NetworkX is a Python package for complex graph network analysis. In order to understand NetworkX functionality, you first need to understand graphs. Graphs are mathematical structures used to model many types of relationships and processes in physical, biological, social and information systems. A graph consists of nodes or vertices (representing the entities in the system) that are connected by edges (representing relationships between those entities). Working with graphs is a function of navigating edges and nodes to discover and understand complex relationships and/or optimize paths between linked data in a network.
There are many uses of graph network analysis, such as analyzing relationships in social networks, cyber threat detection, and identifying the people most likely to buy a product based on shared preferences.
In the real world, nodes can be people, groups, places, or things such as customers, products, members, cities, stores, airports, ports, bank accounts, devices, mobile phones, molecules, or web pages.
Examples of edges, or relationships between nodes, include friendships, network connections, hyperlinks, roads, routes, wires, phone calls, emails, “likes,” payments, transactions, phone calls, and social networking messages. Edges can have a one-way direction arrow to represent a relationship from one node to another, like if Janet “liked” a social media post of Jeanette’s. But they can also be non-directional, like if Bob is a Facebook friend of Alice, then Alice is also a friend of Bob.

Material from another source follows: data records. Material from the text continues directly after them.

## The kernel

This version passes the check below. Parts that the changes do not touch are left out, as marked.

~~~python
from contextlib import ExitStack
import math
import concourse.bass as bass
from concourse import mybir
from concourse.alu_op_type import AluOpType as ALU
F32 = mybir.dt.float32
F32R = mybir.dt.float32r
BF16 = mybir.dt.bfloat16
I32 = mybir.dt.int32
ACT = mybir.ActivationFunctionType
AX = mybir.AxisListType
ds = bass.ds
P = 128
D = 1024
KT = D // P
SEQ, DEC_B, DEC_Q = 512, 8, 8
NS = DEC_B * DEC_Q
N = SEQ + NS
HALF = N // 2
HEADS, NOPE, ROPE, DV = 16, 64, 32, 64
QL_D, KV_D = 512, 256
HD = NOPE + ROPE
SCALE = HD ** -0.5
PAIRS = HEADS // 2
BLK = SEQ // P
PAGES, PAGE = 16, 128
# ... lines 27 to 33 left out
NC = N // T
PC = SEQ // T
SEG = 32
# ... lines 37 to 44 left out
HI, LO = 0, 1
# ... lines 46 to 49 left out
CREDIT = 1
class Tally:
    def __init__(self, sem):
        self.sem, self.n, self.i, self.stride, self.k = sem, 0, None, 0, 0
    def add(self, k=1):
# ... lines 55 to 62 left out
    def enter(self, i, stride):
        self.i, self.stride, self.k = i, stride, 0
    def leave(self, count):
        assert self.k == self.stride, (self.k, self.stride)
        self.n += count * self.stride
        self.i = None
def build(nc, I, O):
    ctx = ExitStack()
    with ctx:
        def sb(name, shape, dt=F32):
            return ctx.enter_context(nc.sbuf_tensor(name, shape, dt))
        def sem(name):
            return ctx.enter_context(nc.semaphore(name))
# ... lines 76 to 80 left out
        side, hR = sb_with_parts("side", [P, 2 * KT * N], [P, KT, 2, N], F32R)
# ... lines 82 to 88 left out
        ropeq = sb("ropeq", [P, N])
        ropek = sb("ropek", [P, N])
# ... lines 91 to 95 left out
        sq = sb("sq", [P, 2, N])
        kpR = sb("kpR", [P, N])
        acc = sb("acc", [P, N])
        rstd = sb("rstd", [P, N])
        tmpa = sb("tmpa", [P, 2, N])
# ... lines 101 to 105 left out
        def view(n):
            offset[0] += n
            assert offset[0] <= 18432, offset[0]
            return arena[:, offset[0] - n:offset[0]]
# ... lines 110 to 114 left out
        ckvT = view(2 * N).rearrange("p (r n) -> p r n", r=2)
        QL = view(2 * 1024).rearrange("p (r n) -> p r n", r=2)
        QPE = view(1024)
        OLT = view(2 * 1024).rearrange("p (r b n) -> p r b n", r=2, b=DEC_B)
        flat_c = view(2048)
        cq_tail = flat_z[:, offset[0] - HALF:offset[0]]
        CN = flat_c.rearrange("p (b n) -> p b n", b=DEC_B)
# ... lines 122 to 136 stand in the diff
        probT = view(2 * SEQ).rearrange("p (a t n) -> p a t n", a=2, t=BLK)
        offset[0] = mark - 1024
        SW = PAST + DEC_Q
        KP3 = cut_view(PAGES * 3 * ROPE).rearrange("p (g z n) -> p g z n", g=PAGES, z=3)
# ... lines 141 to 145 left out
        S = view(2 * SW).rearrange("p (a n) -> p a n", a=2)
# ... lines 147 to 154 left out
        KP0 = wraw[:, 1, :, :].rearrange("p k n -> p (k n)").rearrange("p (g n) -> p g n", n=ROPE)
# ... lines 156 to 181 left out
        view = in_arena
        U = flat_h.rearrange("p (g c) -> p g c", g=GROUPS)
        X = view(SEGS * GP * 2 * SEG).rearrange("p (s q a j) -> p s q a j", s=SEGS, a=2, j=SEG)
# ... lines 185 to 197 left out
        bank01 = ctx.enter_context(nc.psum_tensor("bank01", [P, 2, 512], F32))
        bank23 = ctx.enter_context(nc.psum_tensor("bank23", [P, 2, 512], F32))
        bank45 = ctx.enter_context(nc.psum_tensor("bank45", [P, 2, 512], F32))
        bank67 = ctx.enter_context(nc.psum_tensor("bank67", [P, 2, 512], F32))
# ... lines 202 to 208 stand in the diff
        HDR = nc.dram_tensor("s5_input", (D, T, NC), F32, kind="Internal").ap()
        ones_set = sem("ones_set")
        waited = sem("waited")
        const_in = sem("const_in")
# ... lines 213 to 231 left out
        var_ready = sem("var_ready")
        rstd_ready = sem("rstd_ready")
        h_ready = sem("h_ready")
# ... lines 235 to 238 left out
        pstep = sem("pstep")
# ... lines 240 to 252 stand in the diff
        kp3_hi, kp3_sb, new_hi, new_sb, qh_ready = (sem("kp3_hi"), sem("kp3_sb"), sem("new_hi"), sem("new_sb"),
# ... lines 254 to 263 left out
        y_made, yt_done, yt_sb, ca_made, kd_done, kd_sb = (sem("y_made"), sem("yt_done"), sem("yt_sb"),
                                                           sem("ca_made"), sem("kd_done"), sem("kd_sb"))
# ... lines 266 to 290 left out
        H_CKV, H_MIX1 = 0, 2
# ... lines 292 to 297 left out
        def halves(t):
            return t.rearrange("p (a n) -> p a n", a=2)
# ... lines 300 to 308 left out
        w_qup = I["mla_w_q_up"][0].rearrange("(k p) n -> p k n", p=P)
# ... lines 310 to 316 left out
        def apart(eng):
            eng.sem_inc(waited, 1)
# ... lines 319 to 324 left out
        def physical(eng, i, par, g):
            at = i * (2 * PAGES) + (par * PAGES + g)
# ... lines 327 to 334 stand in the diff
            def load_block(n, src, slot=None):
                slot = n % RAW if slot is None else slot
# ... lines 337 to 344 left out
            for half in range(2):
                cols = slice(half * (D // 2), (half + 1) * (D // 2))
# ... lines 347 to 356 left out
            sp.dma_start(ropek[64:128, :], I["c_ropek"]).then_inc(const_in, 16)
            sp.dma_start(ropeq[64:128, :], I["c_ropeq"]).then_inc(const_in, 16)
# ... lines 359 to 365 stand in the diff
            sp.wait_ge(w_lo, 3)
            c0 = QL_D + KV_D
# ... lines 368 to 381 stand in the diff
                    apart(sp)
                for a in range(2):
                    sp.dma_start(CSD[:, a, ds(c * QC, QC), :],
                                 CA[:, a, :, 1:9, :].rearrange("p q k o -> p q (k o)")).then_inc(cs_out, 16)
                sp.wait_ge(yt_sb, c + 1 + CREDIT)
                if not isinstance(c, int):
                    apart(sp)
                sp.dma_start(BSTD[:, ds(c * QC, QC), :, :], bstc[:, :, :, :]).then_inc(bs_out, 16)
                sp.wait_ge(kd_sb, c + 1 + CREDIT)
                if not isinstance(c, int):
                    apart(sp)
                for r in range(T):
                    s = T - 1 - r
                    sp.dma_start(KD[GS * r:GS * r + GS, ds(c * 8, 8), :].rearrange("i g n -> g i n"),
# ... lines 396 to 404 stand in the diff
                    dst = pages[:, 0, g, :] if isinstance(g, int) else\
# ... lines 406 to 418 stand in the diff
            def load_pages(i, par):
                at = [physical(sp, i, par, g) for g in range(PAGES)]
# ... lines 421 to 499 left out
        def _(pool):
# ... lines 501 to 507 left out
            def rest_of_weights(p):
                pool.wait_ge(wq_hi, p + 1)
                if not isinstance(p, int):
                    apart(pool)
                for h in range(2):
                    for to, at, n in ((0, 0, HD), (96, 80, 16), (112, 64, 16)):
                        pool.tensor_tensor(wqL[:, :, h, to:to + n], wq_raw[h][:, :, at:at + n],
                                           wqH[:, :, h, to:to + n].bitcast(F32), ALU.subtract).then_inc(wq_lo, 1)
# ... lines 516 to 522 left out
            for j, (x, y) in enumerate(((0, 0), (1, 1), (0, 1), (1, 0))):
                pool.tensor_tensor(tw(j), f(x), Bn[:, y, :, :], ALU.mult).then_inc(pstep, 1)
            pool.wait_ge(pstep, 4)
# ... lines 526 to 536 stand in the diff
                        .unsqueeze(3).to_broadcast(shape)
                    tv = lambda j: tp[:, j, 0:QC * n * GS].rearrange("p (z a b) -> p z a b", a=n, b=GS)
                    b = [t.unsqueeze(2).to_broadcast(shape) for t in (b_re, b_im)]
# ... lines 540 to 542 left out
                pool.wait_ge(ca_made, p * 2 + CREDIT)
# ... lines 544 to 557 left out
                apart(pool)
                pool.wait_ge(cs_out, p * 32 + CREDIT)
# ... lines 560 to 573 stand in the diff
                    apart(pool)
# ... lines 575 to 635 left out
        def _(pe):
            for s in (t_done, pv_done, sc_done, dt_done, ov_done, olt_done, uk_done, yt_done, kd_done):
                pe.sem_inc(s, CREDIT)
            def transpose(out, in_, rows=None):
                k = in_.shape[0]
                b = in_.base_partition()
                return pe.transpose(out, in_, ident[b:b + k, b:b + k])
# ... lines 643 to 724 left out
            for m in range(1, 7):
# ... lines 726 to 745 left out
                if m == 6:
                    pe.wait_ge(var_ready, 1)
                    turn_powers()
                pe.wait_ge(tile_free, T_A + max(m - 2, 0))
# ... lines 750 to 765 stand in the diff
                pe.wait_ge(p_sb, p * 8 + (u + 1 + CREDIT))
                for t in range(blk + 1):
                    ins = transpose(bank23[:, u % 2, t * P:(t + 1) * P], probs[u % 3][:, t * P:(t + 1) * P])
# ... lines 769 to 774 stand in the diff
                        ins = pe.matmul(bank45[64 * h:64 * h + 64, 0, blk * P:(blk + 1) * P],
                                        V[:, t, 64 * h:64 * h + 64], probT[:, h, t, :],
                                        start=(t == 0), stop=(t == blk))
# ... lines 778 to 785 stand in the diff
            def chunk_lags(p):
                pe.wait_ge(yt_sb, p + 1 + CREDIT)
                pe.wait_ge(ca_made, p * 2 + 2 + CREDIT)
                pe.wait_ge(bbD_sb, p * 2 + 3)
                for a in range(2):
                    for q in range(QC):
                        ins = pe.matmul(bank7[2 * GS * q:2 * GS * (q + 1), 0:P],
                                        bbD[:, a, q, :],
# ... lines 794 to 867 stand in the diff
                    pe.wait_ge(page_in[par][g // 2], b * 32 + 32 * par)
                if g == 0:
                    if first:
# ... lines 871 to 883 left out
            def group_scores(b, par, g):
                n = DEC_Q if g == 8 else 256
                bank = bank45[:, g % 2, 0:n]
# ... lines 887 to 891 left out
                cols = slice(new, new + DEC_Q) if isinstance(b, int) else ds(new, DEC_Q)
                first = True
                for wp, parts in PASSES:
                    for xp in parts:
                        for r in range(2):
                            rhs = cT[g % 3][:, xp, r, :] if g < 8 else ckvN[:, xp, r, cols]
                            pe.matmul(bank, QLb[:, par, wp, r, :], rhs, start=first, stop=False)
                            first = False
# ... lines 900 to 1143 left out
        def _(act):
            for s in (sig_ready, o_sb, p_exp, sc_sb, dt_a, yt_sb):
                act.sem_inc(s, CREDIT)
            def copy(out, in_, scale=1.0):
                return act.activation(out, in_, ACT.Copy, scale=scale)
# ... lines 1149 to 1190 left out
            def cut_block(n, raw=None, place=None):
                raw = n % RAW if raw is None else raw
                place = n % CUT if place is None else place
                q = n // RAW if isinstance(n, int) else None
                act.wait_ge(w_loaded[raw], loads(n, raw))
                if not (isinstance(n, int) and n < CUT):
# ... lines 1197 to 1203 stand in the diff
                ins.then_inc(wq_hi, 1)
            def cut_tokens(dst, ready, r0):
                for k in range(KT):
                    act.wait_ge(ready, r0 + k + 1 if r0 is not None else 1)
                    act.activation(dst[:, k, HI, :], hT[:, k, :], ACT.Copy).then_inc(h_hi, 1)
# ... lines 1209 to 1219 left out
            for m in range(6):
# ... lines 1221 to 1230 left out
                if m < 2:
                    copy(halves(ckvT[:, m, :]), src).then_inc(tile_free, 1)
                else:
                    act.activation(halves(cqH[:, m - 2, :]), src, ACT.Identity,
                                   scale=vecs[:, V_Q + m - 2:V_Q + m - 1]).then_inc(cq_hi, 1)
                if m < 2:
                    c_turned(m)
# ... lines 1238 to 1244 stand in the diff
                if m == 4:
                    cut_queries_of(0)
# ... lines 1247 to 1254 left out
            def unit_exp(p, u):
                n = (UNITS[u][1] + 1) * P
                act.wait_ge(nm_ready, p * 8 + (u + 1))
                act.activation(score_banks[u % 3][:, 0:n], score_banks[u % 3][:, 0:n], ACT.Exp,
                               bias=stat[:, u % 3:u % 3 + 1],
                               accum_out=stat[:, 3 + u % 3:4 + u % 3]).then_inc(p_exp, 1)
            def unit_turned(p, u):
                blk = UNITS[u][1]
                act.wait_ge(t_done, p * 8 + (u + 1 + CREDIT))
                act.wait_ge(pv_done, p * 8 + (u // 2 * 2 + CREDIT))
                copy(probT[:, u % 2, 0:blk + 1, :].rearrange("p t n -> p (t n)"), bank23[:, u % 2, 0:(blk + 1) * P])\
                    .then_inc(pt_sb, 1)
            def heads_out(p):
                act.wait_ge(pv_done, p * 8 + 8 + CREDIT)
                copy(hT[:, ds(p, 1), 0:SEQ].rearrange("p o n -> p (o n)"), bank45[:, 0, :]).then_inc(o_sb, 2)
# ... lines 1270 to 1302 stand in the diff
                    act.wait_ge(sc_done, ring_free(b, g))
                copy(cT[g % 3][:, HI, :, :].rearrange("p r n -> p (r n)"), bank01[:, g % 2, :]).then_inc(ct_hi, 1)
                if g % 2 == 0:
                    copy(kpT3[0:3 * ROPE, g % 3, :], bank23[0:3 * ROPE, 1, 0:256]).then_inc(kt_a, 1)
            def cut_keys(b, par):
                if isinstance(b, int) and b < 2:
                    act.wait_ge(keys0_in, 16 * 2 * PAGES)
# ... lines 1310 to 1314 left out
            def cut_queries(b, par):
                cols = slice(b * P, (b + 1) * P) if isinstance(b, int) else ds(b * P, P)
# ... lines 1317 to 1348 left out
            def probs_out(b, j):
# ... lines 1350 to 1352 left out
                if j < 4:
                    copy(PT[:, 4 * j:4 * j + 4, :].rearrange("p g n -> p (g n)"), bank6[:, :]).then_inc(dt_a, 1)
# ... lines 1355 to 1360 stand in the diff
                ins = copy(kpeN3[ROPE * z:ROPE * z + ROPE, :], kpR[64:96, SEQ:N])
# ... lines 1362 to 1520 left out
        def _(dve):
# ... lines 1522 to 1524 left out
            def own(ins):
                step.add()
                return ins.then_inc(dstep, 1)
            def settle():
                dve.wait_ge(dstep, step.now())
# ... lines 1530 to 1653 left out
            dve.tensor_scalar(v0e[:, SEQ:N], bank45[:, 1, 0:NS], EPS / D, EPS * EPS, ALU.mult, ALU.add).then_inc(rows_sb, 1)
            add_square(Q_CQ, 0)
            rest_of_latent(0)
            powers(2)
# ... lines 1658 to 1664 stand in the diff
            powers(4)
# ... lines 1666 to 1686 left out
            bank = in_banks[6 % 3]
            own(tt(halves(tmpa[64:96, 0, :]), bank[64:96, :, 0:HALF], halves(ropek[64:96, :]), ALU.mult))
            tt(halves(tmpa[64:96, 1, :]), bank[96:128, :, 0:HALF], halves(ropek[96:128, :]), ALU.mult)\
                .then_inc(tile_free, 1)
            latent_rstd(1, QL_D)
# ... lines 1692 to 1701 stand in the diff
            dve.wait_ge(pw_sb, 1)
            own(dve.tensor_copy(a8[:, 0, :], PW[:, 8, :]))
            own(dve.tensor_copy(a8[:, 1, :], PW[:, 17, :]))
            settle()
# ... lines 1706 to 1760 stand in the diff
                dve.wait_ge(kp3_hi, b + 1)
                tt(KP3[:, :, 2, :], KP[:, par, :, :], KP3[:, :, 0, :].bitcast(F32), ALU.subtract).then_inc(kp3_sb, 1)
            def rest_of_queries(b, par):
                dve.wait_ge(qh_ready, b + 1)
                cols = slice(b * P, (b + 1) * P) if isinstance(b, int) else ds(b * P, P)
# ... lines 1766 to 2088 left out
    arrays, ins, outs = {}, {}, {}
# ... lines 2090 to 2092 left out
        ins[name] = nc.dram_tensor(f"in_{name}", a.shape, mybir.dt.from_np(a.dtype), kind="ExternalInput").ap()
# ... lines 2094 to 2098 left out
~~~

NetworkX nodes can be any object that is hashable, meaning that its value never changes. These can be text strings, images, XML objects, entire graphs, and customized nodes. The base package includes many functions to generate, read, and write graphs in multiple formats.
NetworkX has the capacity to operate on very large graphs with more than 10 million nodes and 100 million edges. The core package, which is free software under the BSD license, includes data structures for representing such things as simple graphs, directed graphs, and graphs with parallel edges and self-loops. NetworkX also has a large community of developers who maintain the core package and contribute to a third-party ecosystem.
Among the principal uses of NetworkX are:
- Study of the structure and dynamics of social, biological, and infrastructure networks
- Standardized programming environment for graphs
- Rapid development of collaborative, multidisciplinary projects
- Integration with algorithms and code written in C, C++, and FORTRAN
- Working with large nonstandard data sets
NetworkX is considered relatively easy to install and use, particularly for Python developers.